/---

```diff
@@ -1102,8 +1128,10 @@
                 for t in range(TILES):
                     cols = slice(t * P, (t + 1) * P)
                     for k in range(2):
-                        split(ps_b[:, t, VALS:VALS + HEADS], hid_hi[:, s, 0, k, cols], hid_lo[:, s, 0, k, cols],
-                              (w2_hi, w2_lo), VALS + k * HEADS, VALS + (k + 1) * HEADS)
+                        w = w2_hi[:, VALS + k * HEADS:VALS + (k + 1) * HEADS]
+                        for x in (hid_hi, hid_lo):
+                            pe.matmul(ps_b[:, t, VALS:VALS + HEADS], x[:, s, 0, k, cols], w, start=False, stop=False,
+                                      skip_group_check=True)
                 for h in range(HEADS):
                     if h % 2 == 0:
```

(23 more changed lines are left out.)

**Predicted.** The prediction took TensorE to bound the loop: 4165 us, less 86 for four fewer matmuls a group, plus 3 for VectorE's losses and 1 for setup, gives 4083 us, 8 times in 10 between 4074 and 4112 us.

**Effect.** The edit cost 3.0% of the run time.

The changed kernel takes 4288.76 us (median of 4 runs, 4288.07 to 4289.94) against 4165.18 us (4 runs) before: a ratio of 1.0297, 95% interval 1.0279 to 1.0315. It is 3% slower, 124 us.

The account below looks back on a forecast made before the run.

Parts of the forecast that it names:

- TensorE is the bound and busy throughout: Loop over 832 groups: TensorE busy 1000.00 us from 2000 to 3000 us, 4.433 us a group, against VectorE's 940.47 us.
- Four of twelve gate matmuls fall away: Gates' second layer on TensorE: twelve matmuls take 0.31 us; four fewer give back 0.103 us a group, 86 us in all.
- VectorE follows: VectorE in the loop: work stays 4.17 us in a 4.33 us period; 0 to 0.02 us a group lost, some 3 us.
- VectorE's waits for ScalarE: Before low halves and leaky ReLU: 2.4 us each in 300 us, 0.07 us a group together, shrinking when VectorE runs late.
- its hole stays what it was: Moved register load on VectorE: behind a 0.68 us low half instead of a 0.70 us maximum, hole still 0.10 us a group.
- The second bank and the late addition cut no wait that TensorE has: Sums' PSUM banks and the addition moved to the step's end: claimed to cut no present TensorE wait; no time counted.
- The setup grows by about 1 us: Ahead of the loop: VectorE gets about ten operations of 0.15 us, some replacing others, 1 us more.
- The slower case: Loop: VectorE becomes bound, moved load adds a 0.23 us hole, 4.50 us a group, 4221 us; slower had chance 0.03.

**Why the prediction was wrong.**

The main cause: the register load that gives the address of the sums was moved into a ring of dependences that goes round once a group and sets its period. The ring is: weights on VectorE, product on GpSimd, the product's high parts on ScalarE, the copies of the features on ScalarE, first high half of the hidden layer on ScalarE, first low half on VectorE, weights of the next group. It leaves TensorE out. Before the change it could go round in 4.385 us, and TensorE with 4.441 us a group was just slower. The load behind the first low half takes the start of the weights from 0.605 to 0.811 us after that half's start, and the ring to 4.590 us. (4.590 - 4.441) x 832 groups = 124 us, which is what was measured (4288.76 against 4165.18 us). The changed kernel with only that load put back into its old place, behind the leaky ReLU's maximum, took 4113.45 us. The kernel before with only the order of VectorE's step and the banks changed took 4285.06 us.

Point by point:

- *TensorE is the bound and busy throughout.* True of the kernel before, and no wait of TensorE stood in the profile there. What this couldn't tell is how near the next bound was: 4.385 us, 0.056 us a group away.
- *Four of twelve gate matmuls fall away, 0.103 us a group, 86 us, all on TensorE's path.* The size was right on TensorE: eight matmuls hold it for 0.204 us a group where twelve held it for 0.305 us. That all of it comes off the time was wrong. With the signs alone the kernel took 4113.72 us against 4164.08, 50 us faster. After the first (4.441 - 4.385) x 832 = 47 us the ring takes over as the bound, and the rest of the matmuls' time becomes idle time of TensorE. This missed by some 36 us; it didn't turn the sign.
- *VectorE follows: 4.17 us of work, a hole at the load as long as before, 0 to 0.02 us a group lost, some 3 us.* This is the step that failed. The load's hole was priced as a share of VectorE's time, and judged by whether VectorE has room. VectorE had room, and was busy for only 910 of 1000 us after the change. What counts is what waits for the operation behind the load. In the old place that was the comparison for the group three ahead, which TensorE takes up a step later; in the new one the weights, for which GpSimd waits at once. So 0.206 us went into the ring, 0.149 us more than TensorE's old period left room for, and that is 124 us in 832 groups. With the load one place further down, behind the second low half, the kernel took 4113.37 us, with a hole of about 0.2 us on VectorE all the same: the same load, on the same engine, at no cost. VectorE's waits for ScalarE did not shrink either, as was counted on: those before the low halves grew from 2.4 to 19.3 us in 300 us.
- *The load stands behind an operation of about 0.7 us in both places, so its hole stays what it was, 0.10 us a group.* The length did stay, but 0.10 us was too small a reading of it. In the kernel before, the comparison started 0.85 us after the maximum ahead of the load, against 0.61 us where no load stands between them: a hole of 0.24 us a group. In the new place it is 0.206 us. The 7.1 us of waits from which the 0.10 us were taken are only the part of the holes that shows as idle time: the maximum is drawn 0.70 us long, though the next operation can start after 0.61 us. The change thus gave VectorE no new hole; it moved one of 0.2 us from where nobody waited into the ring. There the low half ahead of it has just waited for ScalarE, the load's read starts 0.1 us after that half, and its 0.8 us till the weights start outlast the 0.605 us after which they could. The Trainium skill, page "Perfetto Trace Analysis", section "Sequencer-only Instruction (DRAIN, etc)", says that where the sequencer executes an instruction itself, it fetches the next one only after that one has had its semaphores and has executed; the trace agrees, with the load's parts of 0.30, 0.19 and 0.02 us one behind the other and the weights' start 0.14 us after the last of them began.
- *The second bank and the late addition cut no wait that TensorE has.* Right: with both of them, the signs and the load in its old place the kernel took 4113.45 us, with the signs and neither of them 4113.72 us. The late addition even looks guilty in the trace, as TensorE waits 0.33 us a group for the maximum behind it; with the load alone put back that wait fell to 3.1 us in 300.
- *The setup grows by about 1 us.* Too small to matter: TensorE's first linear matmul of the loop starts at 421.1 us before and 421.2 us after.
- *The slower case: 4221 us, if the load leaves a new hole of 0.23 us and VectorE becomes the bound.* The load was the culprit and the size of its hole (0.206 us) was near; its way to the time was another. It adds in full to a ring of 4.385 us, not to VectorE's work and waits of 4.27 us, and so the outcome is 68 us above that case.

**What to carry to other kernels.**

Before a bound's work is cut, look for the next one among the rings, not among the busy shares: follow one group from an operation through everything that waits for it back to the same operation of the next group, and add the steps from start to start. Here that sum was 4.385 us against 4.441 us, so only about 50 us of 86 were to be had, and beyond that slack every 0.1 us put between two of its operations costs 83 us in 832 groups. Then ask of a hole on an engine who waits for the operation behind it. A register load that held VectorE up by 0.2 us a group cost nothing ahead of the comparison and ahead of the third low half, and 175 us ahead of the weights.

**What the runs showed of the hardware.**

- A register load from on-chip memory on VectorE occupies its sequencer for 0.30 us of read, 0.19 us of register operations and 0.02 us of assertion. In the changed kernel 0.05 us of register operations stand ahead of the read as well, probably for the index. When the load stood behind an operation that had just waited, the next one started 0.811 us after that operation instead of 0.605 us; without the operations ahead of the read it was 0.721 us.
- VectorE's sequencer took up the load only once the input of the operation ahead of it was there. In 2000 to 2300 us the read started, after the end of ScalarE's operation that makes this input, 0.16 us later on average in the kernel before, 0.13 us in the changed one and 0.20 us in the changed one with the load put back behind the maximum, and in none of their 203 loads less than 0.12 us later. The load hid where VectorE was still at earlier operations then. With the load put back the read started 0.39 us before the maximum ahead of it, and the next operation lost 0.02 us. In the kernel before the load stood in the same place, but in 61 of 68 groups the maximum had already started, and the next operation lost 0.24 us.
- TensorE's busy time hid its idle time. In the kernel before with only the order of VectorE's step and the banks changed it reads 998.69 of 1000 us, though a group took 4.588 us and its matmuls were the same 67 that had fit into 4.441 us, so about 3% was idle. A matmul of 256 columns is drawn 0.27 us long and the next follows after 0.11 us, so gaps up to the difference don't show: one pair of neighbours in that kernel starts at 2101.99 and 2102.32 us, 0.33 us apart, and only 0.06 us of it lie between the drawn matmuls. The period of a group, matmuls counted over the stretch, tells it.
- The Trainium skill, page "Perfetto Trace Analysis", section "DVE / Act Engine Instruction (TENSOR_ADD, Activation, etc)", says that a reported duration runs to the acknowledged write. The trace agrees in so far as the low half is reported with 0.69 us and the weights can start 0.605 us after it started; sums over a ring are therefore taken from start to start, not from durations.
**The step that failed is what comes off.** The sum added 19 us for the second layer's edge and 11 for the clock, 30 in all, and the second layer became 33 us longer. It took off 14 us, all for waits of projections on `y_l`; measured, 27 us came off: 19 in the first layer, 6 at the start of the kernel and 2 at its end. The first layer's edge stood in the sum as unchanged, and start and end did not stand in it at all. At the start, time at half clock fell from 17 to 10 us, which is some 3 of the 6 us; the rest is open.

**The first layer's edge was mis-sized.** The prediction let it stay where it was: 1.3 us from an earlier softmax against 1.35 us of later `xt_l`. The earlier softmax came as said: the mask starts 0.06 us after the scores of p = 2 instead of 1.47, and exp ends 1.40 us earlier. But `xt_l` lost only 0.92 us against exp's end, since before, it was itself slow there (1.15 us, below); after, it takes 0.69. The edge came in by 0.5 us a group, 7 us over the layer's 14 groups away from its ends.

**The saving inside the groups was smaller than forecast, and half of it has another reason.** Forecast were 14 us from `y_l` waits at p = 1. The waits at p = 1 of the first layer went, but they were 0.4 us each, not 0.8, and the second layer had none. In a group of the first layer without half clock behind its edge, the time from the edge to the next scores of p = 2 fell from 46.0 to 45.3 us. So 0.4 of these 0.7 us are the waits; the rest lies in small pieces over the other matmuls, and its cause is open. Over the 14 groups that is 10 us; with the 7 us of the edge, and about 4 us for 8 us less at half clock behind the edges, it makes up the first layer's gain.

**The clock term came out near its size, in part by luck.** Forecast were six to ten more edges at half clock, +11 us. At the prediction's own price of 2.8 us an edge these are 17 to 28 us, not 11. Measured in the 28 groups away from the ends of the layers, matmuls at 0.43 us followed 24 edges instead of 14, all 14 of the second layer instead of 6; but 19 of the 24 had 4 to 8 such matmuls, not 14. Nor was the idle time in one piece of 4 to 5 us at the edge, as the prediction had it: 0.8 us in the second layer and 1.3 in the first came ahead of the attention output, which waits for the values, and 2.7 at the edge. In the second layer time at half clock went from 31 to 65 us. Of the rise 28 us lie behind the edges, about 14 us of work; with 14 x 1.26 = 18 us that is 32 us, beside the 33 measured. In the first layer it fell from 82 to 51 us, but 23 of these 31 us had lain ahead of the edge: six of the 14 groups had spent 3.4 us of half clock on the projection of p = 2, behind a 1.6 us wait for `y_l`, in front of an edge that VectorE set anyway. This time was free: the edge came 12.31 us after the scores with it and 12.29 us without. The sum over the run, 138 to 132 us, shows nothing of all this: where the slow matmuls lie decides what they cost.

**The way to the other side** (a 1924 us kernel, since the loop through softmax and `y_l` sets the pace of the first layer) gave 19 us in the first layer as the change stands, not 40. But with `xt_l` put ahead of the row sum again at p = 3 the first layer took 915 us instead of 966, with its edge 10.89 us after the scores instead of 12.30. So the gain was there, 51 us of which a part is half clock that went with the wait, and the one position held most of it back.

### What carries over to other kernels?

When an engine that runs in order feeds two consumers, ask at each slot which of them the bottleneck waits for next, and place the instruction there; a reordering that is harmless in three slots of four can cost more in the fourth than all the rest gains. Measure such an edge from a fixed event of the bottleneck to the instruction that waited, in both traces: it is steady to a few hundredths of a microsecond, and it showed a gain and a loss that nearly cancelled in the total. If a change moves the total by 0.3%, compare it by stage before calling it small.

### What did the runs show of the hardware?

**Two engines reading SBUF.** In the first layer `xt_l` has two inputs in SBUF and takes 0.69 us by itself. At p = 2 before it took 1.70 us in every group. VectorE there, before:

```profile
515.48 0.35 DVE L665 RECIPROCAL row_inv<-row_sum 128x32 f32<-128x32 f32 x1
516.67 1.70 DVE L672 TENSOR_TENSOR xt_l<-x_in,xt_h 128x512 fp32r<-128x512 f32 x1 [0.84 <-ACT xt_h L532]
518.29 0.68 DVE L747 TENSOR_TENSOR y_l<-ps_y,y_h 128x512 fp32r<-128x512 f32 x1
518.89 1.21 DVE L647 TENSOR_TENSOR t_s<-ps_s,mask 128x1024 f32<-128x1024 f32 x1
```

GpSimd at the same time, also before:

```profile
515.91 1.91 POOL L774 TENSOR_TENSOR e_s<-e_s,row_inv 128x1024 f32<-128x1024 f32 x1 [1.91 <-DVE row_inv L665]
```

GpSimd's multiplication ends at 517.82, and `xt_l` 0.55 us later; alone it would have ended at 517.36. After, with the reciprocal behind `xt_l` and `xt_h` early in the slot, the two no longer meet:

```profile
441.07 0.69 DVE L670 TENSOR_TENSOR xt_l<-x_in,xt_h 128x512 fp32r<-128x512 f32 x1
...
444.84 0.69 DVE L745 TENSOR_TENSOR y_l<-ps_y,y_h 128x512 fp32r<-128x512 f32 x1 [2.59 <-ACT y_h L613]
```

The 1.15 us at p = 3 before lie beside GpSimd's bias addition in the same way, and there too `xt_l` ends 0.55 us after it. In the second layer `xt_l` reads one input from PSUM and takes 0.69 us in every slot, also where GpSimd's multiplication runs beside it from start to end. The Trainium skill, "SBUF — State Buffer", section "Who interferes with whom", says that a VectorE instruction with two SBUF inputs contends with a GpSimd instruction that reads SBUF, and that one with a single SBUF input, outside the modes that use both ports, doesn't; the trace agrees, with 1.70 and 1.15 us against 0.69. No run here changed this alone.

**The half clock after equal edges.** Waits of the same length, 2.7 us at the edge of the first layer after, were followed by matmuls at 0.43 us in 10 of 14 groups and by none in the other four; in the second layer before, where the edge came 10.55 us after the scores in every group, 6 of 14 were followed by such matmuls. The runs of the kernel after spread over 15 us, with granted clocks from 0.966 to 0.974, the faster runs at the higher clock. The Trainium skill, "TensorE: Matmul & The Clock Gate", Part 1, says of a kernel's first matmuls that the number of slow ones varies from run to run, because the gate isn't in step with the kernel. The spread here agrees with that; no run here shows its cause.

\---

▶ What is required
Return, with no change at all, every line in the entries above from the line containing "- The second" through the line containing "- The setup".

▶ Your solution
- The second bank and the late addition cut no wait that TensorE has: Sums' PSUM banks and the addition moved to the step's end: claimed to cut no present TensorE wait; no time counted.
- The setup grows by about 1 us: Ahead of the loop: VectorE gets about ten operations of 0.15 us, some replacing others, 1 us more.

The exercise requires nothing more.